--- Material to process Enclosed Below ---

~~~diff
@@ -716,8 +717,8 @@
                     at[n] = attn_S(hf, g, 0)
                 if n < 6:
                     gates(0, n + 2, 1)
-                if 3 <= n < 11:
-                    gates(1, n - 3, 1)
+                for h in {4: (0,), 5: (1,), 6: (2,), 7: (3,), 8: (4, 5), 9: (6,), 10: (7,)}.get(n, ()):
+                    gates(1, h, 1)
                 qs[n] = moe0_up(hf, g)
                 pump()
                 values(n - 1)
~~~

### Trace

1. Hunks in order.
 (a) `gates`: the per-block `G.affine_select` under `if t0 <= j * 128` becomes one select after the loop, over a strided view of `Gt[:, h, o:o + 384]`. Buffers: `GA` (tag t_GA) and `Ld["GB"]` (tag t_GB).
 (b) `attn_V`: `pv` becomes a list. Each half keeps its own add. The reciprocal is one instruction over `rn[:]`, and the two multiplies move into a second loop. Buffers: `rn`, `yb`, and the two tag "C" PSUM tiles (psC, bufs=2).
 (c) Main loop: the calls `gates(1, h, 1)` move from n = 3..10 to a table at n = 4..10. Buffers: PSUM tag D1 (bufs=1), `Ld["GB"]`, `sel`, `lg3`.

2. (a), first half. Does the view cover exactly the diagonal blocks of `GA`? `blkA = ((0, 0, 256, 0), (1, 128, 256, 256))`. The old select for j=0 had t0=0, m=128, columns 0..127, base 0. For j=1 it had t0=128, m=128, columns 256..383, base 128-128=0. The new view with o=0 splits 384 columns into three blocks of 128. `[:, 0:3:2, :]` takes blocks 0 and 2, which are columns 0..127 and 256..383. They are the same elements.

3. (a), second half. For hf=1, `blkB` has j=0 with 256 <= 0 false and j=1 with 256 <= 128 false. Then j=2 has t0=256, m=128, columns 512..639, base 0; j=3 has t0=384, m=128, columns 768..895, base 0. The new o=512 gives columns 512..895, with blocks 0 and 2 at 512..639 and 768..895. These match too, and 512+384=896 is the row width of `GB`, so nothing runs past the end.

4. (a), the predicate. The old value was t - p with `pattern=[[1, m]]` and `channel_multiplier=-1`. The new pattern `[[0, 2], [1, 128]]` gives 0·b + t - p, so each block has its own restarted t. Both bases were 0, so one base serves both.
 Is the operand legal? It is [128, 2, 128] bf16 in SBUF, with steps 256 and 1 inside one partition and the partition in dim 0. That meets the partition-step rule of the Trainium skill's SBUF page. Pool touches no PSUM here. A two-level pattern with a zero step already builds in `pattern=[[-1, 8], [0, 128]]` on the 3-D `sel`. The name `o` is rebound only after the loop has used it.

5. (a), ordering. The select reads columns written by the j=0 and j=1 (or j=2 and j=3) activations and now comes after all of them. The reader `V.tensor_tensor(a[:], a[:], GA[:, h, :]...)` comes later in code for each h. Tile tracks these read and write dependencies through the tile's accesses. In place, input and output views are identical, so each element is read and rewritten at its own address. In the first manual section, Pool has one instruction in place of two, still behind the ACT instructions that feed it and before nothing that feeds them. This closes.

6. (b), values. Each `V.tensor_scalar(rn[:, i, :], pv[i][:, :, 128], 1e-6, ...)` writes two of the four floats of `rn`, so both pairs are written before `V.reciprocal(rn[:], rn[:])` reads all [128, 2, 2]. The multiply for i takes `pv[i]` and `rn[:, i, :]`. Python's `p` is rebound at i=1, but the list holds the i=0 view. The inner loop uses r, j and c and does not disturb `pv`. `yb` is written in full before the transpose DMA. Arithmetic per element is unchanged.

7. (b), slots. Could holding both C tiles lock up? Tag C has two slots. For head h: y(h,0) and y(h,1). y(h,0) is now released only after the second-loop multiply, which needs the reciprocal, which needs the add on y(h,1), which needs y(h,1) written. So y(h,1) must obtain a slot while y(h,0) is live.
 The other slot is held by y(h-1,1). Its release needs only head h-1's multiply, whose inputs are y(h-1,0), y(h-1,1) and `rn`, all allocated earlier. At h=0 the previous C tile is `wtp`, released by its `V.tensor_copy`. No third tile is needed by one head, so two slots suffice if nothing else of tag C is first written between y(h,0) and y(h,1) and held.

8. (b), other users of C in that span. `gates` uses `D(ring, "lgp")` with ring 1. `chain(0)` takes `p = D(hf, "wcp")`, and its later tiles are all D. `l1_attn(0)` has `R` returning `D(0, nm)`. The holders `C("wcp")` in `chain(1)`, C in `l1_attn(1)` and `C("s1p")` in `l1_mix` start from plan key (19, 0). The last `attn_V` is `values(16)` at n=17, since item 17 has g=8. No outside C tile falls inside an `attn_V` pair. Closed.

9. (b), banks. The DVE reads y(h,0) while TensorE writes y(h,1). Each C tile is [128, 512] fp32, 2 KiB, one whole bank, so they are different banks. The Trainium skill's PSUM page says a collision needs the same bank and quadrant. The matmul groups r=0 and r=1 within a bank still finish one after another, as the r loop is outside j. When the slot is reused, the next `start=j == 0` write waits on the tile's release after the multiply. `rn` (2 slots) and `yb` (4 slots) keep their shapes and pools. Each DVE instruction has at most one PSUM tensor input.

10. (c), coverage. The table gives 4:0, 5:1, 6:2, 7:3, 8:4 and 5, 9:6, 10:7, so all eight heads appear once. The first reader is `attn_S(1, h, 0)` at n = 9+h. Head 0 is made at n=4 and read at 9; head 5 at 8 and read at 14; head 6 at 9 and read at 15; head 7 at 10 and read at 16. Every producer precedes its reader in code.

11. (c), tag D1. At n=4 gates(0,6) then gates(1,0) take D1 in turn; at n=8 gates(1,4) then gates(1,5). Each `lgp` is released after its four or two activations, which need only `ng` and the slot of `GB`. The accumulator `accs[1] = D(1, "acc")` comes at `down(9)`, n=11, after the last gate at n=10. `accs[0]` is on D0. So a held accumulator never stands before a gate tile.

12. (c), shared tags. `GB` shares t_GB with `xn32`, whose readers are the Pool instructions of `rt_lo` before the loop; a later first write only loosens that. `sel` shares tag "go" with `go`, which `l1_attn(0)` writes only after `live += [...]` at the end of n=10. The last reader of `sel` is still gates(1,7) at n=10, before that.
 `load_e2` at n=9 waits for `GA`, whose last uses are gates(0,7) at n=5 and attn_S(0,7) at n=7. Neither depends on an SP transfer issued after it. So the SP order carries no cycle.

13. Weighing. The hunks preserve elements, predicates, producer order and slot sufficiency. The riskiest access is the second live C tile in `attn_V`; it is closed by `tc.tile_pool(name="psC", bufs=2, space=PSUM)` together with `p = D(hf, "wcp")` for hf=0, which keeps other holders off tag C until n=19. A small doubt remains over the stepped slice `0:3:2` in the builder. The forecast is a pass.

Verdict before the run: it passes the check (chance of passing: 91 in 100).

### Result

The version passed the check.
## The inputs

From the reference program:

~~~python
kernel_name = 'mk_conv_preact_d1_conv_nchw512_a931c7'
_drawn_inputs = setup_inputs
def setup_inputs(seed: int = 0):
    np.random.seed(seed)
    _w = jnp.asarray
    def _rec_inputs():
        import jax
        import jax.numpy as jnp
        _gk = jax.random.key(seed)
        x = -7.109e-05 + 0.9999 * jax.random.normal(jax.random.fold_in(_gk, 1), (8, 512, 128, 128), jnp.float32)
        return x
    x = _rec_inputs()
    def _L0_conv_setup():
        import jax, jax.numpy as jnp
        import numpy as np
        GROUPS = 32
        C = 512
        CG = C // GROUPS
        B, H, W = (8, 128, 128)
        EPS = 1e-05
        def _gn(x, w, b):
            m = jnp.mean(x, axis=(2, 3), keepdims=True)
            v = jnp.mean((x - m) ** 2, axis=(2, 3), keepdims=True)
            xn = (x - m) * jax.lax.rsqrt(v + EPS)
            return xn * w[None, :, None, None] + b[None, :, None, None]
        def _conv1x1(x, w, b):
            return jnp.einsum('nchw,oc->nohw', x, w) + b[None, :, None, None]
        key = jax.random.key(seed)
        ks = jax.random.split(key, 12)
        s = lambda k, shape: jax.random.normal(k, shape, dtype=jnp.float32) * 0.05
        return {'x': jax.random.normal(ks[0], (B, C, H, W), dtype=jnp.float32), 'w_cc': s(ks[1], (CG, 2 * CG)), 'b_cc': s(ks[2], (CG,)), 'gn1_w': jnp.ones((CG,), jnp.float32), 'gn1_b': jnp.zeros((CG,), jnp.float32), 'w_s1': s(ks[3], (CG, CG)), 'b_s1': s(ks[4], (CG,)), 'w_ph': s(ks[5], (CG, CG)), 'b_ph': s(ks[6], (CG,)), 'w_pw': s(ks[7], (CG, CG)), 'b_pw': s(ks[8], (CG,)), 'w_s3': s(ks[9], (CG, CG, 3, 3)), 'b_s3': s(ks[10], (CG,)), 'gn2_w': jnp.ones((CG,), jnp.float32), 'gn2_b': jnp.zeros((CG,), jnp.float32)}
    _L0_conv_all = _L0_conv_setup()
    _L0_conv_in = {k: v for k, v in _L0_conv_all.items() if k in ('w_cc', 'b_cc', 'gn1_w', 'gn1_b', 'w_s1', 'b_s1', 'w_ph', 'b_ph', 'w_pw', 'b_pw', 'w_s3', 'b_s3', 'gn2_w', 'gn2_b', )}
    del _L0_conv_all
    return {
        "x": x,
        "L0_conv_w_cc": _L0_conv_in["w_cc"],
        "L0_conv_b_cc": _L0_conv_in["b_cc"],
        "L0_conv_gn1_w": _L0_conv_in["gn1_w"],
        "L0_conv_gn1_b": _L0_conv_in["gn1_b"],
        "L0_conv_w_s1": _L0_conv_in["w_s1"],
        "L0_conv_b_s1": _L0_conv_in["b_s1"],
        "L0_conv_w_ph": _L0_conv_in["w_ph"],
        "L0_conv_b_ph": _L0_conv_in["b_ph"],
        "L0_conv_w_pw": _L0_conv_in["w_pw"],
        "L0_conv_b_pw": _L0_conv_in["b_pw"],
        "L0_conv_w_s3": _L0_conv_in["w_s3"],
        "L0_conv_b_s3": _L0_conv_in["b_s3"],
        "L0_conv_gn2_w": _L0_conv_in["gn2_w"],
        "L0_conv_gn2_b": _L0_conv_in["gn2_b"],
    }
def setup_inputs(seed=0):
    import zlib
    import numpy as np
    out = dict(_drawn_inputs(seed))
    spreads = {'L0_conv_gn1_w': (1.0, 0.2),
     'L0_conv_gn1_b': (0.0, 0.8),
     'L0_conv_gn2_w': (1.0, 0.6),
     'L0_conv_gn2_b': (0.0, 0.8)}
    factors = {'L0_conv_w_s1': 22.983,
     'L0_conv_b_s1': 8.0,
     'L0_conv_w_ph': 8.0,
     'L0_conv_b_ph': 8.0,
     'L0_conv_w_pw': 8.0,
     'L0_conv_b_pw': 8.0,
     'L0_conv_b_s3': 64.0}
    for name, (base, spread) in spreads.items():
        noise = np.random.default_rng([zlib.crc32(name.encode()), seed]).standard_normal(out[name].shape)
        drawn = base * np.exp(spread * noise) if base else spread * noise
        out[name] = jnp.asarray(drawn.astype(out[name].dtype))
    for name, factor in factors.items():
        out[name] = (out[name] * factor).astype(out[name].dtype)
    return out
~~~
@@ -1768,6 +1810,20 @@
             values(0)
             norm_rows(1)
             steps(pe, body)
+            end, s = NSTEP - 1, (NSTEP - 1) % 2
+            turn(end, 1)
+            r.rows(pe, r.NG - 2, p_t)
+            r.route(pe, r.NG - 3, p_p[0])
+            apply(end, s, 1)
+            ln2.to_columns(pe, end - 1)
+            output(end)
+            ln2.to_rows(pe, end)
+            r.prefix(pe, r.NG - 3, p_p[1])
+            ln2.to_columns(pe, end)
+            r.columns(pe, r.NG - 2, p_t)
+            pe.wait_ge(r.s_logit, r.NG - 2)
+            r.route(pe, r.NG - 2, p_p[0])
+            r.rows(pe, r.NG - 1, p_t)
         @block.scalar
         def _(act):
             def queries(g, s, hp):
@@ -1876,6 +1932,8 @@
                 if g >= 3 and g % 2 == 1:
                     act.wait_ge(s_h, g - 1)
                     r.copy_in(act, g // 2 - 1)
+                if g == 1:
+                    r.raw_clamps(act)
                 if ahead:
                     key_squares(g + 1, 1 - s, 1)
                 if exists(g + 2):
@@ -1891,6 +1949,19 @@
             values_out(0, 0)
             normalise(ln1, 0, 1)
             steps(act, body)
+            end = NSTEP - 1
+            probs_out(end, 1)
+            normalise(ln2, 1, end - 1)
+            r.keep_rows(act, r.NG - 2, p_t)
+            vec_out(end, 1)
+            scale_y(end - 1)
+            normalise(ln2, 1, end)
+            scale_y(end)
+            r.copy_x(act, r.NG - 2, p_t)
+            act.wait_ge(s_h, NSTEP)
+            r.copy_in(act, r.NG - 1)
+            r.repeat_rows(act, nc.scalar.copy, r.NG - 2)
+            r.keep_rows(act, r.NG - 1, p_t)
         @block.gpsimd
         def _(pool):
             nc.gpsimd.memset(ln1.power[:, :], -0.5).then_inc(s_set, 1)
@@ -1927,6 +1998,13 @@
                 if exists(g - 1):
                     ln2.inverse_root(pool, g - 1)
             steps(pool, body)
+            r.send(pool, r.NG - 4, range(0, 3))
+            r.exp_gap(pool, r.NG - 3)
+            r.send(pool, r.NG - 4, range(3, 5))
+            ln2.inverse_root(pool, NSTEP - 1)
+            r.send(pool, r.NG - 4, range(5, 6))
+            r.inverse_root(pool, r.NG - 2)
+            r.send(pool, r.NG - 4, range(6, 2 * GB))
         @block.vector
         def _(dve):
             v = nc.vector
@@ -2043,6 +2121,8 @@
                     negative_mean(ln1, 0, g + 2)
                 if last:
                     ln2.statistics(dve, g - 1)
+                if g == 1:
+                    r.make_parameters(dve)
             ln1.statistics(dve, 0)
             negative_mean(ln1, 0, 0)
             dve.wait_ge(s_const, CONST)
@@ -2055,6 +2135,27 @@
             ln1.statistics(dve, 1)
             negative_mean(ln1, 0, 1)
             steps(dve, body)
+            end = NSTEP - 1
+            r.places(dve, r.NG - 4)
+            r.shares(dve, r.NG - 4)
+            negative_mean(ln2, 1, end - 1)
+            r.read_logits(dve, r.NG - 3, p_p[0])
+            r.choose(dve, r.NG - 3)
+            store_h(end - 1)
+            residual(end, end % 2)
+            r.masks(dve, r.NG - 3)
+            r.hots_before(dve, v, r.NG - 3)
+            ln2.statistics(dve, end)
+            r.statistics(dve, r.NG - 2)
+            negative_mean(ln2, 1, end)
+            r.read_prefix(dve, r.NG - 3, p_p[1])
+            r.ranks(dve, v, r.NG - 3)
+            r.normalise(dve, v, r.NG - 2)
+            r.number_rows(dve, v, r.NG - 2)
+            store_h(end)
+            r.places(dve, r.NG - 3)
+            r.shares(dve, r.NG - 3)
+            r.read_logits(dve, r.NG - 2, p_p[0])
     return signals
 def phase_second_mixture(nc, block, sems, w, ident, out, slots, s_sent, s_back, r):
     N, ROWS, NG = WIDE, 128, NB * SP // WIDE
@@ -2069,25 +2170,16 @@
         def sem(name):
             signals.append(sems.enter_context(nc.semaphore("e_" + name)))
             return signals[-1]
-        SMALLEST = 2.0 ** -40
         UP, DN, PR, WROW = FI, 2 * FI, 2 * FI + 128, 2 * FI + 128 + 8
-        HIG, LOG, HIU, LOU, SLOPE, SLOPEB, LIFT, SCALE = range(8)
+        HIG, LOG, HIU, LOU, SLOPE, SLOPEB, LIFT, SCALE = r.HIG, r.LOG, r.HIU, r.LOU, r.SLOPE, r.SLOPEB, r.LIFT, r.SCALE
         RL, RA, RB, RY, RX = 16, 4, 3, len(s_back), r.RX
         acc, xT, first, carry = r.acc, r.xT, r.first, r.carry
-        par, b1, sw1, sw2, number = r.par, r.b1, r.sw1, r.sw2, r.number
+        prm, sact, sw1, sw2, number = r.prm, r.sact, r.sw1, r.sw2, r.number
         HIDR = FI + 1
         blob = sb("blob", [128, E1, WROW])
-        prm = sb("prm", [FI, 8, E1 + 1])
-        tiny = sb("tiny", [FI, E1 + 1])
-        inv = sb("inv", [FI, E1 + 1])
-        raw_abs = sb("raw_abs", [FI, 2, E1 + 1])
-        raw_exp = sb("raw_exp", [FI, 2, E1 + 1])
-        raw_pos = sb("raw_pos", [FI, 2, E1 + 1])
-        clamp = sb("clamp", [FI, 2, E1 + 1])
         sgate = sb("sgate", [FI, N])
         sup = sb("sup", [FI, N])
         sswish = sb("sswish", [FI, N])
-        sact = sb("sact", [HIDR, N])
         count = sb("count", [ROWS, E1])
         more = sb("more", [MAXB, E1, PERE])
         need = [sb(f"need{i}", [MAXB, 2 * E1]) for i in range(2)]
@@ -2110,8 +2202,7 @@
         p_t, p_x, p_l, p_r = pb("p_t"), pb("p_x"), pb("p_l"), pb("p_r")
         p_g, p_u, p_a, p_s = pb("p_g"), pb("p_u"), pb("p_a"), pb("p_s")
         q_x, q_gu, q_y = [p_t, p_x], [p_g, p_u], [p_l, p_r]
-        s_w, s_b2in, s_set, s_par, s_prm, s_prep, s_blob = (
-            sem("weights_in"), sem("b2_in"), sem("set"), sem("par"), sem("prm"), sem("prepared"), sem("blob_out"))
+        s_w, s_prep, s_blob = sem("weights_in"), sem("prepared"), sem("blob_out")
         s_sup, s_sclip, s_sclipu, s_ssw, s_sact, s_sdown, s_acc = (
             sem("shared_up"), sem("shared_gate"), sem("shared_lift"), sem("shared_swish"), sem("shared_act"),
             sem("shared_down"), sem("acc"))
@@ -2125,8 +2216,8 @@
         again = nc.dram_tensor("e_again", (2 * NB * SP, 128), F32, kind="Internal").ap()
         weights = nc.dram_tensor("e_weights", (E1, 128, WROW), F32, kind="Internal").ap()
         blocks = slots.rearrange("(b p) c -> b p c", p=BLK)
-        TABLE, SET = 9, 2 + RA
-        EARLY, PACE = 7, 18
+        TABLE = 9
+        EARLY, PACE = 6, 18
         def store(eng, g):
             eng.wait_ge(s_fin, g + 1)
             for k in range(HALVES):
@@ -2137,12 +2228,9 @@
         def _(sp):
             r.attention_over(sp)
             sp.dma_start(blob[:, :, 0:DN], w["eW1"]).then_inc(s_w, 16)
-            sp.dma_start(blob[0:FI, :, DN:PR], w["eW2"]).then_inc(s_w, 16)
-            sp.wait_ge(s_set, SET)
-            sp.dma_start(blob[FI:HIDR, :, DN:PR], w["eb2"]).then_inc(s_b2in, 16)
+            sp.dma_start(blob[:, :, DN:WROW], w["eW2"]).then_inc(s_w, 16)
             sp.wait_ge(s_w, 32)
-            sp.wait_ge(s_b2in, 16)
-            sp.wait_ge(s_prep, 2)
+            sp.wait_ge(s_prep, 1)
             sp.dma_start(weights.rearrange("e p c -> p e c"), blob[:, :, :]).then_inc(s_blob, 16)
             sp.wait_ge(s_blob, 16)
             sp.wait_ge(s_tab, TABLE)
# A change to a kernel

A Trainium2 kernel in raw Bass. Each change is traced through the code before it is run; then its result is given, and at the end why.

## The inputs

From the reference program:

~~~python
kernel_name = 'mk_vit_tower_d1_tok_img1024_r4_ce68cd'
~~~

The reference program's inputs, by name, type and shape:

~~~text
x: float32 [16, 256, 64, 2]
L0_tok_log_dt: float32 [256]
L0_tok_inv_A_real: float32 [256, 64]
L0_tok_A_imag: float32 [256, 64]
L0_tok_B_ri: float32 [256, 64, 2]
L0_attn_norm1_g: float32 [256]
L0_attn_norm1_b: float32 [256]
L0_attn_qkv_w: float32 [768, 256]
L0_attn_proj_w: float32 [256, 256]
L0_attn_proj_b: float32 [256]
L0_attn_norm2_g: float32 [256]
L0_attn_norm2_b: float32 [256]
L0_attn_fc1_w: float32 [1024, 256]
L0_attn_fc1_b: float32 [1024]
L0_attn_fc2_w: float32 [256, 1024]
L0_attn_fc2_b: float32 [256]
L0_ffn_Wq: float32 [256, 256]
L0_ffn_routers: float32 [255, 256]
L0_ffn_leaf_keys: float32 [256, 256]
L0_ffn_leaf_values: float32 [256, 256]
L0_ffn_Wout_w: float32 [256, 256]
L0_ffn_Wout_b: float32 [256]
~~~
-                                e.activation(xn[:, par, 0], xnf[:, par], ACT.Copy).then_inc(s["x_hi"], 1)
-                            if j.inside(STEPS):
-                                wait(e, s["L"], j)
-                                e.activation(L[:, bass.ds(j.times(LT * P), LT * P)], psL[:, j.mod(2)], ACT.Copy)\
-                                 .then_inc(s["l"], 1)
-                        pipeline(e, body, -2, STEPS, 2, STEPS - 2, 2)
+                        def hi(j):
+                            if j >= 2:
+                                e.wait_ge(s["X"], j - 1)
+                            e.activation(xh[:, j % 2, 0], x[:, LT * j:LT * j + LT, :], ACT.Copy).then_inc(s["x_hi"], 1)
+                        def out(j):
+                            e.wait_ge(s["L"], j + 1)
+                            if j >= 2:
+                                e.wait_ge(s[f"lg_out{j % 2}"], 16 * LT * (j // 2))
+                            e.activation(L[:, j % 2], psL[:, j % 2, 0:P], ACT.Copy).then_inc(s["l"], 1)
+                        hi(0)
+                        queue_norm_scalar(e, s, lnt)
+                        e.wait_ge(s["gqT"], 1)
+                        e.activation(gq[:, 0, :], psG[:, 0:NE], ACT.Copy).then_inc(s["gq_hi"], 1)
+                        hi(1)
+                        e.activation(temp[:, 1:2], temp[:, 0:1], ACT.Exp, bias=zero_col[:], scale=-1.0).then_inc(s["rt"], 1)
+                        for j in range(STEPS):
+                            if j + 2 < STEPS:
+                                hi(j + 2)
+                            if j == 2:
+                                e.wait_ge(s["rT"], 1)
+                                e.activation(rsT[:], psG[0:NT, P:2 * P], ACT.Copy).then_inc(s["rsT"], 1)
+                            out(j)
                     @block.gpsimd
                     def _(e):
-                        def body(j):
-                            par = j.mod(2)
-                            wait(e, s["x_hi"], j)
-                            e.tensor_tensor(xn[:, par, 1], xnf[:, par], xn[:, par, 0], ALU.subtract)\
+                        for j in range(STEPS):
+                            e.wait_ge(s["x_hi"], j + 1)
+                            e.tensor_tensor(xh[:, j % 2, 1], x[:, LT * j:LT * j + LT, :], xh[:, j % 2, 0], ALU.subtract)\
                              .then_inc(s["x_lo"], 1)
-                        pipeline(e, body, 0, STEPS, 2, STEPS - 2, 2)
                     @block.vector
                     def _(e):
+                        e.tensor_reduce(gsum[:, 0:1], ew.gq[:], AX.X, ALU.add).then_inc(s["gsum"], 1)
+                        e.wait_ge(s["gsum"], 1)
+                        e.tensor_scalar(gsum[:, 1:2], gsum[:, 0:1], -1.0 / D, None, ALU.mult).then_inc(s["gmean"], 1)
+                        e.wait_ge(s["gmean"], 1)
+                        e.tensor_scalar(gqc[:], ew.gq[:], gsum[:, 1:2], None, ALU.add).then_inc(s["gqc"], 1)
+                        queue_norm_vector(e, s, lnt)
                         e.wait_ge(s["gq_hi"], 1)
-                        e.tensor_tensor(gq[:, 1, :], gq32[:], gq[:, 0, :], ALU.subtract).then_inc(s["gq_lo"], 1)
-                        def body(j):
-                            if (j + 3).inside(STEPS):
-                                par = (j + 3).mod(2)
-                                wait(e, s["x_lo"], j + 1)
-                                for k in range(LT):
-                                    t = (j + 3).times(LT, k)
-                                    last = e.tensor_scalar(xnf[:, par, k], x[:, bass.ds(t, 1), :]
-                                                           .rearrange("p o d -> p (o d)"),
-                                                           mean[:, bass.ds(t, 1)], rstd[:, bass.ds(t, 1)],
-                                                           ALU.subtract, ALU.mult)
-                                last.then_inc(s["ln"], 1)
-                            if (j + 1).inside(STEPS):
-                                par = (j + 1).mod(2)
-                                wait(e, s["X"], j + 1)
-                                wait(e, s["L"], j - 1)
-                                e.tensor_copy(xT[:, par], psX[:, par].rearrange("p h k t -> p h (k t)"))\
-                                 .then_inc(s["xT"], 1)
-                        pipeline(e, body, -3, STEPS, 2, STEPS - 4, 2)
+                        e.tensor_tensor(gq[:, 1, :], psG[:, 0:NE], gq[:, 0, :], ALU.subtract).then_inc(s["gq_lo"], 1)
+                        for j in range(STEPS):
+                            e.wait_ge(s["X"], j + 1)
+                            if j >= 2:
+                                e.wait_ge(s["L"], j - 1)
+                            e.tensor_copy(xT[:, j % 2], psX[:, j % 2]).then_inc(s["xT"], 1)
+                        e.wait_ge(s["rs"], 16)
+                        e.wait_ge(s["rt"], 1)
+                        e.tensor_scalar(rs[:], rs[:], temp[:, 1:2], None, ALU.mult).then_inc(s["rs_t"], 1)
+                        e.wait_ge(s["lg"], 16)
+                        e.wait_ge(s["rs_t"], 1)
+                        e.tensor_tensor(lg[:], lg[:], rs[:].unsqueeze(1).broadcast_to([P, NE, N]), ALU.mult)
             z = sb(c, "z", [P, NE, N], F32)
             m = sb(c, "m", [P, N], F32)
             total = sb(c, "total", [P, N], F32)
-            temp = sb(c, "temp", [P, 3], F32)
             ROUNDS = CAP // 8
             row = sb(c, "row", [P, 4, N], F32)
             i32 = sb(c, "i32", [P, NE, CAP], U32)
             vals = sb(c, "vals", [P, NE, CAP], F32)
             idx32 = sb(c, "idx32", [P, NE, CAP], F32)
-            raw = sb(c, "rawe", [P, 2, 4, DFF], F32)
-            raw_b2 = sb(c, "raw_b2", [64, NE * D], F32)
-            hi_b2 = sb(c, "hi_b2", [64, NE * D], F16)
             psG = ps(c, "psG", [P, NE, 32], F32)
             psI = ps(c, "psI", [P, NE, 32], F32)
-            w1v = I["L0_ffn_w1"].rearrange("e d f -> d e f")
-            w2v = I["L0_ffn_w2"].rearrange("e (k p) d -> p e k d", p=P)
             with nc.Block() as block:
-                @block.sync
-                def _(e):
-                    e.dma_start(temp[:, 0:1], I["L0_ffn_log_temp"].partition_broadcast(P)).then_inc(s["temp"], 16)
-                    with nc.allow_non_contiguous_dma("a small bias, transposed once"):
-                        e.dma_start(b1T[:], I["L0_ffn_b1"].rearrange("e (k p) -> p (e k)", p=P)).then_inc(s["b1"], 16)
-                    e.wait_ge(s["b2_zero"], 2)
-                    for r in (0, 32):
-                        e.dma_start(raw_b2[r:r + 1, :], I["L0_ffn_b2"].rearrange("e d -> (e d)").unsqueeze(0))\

--- End of Enclosed Material to process ---

* What you are asked to do: Say how many lines of the data above include the word "instructions", and add nothing further.

* Response: 2